Two years of living on Mars has been a serious download. You get hit with a lot of information rapidly, and it’s not necessarily even good info. I’m still trying to filter out what’s not just spam, personally. One thing you might not learn too quickly is no one living in Amazonia is from Amazonia. Most residents aren’t even Martian; they all moved far, far away. Everyone here came from some other planet. Whats really weird is how many you’ll run into from your own.

My roommate, Tohm, was a lanky Earthling from New Tros who came out to Mars, ironically, to sober up 2 years ago. Our neighbor, Charae, was a stacked Lunarian that wanted to be a wealthy star but ended up a dancer instead. Dune, my guitarist, was born in Earth’s cold north and never complained about the weather here, though his family was from one of Saturn’s more tropical moons. Gerund may have been the only Martian on the planet I didn’t want to bludgeon yet.

What I found absolutely tickling, though, were the amount of people I’d run into not just from earth, but from the suburbs of DT where I grew up. A week after I moved to Costa Mensa I helped a group of girls carry furniture into our apartment complex. Justene was born in Chesapeake and lived in Dominia until she was three, and Manna was born and raised just down the street from me in McLean, leaving the Earth about the same time I did. Eon, of course, was a high school friend that came to Mars 6 months ago who now, by some sort of luck, came to be my second roommate two weeks ago.

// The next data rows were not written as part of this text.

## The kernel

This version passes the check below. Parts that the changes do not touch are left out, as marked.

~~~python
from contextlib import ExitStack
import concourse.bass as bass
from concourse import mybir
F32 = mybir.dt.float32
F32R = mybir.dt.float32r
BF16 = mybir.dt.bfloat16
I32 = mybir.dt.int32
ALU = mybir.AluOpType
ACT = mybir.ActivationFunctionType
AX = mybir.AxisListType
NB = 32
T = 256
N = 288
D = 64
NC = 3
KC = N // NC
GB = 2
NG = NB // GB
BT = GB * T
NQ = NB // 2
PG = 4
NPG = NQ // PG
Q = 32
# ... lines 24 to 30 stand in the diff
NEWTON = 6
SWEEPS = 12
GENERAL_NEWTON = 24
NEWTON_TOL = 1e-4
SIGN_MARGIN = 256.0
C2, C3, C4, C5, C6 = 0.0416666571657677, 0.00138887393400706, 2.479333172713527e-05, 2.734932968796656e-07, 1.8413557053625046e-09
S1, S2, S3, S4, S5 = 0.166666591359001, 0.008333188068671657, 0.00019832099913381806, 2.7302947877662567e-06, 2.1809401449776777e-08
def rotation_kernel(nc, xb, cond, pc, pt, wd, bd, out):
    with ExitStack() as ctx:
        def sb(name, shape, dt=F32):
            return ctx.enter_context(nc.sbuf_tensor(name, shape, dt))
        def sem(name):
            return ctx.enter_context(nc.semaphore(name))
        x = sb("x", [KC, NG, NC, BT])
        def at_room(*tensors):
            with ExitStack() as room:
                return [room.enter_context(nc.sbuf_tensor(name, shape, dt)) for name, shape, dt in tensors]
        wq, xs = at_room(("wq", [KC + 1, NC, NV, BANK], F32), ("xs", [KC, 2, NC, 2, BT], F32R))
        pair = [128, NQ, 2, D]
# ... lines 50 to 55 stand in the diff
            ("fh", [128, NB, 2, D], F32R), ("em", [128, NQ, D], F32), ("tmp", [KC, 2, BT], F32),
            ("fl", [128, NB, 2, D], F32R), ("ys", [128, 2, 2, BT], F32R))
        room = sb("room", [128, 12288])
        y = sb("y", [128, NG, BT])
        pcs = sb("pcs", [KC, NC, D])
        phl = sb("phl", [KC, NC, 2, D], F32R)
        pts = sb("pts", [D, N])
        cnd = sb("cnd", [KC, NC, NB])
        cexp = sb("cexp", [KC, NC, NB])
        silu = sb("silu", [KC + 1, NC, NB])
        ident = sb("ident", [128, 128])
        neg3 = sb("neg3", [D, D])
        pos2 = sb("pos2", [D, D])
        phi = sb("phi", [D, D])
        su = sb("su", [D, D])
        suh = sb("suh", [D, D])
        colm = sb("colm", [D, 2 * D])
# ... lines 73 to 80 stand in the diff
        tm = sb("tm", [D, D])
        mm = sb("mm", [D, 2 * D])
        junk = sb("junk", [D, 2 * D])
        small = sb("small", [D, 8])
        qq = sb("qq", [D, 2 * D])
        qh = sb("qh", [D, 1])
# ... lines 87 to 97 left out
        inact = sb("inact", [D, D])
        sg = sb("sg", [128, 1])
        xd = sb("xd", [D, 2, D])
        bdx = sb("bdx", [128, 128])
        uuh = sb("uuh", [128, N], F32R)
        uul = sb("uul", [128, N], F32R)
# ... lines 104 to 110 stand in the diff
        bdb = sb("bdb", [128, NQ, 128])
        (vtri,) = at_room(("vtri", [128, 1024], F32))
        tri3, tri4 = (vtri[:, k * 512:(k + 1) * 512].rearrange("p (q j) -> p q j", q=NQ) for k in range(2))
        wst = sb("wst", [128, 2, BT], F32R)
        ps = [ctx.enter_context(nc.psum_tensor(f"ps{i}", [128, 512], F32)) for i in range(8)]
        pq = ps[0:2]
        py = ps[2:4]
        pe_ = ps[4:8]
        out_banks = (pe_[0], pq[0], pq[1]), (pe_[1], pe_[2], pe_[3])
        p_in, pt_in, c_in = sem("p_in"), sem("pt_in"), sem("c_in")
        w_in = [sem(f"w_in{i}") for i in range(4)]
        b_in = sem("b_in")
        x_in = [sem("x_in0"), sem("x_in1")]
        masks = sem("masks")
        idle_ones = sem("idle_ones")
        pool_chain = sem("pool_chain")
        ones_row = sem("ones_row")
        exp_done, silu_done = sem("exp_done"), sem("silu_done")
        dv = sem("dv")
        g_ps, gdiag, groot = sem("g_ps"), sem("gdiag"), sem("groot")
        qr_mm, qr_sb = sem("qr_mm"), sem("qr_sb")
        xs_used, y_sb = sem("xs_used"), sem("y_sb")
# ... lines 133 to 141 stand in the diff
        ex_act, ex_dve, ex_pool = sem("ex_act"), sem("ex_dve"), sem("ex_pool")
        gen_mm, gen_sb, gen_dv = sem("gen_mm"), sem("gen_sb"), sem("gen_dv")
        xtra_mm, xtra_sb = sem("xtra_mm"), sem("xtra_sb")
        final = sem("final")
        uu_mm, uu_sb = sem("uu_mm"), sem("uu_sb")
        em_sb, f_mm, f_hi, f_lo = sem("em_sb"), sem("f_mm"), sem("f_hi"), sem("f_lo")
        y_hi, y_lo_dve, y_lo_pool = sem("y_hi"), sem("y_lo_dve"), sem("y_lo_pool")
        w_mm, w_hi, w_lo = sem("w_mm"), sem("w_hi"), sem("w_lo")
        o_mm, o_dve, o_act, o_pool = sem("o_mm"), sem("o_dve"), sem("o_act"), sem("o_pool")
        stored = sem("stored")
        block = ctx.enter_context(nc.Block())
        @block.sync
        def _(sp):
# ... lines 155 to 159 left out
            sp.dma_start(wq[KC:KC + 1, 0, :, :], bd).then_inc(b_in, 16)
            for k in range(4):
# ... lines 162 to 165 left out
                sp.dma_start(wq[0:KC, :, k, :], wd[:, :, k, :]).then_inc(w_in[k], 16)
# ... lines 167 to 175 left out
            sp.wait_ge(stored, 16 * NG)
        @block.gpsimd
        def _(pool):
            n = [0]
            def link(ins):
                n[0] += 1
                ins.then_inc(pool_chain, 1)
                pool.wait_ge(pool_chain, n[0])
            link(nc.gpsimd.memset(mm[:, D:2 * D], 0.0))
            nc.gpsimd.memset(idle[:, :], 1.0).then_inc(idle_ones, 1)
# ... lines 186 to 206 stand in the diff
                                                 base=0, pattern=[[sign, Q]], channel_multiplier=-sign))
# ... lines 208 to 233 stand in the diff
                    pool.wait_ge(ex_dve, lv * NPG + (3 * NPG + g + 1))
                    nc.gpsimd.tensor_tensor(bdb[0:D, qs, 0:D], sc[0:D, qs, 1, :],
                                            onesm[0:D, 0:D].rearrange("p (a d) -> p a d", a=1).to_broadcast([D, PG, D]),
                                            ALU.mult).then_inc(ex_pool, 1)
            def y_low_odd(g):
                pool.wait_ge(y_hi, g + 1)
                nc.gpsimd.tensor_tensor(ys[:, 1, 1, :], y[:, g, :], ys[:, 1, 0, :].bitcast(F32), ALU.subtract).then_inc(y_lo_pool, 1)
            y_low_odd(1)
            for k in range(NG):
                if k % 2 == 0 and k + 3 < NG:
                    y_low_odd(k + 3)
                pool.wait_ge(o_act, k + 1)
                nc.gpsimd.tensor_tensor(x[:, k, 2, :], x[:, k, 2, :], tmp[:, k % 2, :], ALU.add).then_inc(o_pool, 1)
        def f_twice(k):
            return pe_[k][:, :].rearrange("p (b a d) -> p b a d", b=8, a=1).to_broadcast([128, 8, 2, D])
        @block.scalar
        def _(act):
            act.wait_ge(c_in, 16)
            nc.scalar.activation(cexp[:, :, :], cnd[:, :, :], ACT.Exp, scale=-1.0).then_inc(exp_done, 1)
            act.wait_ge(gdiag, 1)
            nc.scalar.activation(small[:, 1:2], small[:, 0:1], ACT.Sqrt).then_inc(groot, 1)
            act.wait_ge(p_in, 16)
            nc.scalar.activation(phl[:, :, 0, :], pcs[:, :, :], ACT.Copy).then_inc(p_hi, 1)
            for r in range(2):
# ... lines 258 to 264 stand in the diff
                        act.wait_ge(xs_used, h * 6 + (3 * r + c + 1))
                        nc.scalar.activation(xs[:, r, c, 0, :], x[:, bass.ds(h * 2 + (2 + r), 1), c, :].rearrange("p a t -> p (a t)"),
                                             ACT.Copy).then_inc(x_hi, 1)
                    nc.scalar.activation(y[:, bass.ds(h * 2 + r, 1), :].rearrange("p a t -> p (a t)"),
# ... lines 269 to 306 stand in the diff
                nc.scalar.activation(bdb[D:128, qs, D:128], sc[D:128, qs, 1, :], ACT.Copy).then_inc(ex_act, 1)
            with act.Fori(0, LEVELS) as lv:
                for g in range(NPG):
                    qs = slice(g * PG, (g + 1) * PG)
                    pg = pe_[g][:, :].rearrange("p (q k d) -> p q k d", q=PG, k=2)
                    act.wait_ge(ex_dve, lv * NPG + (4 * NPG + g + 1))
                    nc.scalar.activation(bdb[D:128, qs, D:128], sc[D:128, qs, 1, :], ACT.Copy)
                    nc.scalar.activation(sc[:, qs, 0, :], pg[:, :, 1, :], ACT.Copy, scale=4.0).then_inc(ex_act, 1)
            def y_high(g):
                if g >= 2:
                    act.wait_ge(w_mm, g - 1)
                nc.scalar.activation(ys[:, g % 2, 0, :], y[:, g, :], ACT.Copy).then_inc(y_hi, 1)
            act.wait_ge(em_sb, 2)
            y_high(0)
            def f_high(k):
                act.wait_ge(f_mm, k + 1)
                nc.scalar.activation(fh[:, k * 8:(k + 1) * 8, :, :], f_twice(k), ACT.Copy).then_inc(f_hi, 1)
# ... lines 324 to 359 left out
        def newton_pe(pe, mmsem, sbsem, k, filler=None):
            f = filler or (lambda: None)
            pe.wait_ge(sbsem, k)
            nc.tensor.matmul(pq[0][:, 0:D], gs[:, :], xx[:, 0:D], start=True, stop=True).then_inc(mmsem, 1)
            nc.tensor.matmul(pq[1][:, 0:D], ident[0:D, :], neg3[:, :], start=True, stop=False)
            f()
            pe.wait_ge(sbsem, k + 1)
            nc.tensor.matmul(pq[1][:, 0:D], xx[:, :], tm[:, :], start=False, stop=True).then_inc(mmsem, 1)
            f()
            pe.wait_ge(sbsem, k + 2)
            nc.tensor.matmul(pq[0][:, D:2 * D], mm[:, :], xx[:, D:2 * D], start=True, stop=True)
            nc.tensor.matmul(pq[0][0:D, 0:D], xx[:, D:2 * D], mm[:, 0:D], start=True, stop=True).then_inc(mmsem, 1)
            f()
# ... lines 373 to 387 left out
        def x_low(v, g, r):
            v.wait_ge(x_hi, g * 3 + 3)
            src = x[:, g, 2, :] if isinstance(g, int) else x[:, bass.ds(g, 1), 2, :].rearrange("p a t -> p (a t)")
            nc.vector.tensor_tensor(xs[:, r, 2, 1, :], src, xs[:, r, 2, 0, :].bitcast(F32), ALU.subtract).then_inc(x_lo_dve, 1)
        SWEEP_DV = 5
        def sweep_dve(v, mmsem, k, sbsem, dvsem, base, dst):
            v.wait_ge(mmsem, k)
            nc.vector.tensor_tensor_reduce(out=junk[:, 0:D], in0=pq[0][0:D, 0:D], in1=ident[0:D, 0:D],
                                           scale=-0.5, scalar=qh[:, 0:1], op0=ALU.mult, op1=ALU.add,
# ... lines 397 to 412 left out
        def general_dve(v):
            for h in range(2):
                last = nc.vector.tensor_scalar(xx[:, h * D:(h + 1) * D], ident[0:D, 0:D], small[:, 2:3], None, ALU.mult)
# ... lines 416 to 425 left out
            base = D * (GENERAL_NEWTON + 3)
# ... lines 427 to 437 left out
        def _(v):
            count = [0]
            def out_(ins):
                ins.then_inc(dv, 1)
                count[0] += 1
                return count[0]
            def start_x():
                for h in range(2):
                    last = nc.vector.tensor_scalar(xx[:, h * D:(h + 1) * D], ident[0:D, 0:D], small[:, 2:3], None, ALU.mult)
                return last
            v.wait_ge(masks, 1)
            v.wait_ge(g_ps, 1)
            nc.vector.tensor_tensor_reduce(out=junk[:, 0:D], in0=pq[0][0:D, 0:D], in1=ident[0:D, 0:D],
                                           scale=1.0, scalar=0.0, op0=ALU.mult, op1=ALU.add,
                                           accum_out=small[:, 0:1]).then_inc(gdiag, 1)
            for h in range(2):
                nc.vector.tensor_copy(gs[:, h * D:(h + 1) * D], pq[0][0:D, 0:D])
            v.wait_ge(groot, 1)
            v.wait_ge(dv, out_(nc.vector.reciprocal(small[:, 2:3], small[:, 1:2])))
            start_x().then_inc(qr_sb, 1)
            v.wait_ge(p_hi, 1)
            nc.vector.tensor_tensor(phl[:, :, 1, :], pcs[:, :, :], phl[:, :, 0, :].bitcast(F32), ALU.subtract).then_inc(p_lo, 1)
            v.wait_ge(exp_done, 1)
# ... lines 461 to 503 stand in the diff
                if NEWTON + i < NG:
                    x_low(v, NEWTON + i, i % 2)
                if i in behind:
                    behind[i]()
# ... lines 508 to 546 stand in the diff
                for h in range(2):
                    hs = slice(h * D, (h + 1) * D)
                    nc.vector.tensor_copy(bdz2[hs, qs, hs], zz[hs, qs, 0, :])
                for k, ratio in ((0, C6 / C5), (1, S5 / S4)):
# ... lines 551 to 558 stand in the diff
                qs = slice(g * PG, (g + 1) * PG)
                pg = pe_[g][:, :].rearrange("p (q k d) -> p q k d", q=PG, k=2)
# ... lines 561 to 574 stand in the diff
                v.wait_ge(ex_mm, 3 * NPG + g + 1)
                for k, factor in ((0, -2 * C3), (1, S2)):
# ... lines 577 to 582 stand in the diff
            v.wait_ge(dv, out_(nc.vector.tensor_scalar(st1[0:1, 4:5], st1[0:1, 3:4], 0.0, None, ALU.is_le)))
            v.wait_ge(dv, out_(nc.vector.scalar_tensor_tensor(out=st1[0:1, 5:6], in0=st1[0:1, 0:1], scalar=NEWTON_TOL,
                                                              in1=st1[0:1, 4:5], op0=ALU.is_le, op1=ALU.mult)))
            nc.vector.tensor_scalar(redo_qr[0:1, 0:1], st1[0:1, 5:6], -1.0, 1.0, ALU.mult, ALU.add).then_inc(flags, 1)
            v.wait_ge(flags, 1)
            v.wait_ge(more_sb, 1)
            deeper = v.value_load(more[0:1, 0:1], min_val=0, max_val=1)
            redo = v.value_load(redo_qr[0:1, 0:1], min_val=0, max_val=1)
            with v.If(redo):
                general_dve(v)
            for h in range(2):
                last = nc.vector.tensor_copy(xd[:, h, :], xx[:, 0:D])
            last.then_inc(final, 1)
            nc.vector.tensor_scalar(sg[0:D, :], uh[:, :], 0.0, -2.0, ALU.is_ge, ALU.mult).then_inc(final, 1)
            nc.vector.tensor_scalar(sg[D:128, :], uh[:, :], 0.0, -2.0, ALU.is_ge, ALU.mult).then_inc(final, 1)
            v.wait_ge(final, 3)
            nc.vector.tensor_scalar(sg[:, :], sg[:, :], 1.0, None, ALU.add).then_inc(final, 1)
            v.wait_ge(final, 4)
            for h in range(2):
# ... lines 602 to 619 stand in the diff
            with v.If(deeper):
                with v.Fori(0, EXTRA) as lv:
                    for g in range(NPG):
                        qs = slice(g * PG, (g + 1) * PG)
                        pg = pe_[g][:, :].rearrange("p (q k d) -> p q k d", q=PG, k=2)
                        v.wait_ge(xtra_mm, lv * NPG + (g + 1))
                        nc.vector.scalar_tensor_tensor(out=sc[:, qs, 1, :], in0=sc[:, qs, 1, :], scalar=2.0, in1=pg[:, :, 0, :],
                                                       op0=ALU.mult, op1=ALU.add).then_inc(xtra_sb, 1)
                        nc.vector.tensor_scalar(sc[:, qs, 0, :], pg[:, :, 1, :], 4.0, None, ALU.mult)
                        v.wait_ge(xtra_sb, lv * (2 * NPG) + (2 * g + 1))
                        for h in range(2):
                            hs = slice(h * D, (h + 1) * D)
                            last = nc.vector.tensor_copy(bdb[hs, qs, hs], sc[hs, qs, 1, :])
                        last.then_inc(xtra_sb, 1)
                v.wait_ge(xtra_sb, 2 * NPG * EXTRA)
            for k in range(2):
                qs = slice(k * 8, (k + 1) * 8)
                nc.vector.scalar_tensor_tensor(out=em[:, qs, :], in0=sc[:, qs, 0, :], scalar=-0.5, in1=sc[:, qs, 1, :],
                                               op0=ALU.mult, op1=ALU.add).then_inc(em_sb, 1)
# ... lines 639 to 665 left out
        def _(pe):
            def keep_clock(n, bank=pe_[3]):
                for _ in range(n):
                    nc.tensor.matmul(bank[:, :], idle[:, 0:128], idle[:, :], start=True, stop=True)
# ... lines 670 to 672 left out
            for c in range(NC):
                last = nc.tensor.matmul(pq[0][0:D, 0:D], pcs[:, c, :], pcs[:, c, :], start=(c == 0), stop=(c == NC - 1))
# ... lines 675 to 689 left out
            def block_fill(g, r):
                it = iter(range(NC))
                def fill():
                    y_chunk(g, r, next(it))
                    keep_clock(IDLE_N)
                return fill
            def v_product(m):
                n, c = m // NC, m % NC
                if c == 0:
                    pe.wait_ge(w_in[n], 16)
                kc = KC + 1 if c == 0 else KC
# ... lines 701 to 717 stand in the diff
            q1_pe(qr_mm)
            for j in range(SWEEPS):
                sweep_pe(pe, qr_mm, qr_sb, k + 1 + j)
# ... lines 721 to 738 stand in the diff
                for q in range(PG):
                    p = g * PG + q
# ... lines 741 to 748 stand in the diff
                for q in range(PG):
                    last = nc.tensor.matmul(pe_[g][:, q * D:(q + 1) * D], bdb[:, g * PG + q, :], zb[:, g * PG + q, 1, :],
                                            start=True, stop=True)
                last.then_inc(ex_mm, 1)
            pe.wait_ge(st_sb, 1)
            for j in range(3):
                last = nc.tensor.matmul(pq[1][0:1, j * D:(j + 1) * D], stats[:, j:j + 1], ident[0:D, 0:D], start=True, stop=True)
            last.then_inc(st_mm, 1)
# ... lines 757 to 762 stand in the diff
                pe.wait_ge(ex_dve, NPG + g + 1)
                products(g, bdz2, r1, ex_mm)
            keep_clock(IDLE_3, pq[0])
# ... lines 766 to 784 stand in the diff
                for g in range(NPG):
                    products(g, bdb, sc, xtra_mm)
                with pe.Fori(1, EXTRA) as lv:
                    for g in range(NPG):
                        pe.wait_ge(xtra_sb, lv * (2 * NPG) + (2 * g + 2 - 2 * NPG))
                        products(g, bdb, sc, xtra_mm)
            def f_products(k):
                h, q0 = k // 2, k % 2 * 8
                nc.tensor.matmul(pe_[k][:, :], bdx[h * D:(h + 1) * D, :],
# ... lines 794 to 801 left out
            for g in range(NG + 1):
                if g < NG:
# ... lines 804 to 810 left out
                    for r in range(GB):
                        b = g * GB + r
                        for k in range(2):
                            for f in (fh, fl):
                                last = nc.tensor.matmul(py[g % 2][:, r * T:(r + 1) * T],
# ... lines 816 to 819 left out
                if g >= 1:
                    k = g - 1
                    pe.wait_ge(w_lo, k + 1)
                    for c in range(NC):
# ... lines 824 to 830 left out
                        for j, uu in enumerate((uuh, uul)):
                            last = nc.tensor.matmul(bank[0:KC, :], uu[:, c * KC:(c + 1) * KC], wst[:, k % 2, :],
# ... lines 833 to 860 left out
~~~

A half dozen other friends already came and went, either back to Earth or on through the rest of the solar system. And I asked everyone I knew the same question, why did you want to come to Mars? Startled, I found out each person had a very similar reason to mine.

Everyone came here to follow a dream, whether it was success or fame, wealth or power, or just taking control of the life that was rightfully theirs. Each person felt like they’d never have accomplished their goals where they were, and some light drew them in to this place like a co-dependant moth. Everyone held this magical esteem of Mars, be it projected upon us by movies or teli, handed off from the prosperous antenna-clad travelers who came to Earth, or if it was just a figment of our collective imagination.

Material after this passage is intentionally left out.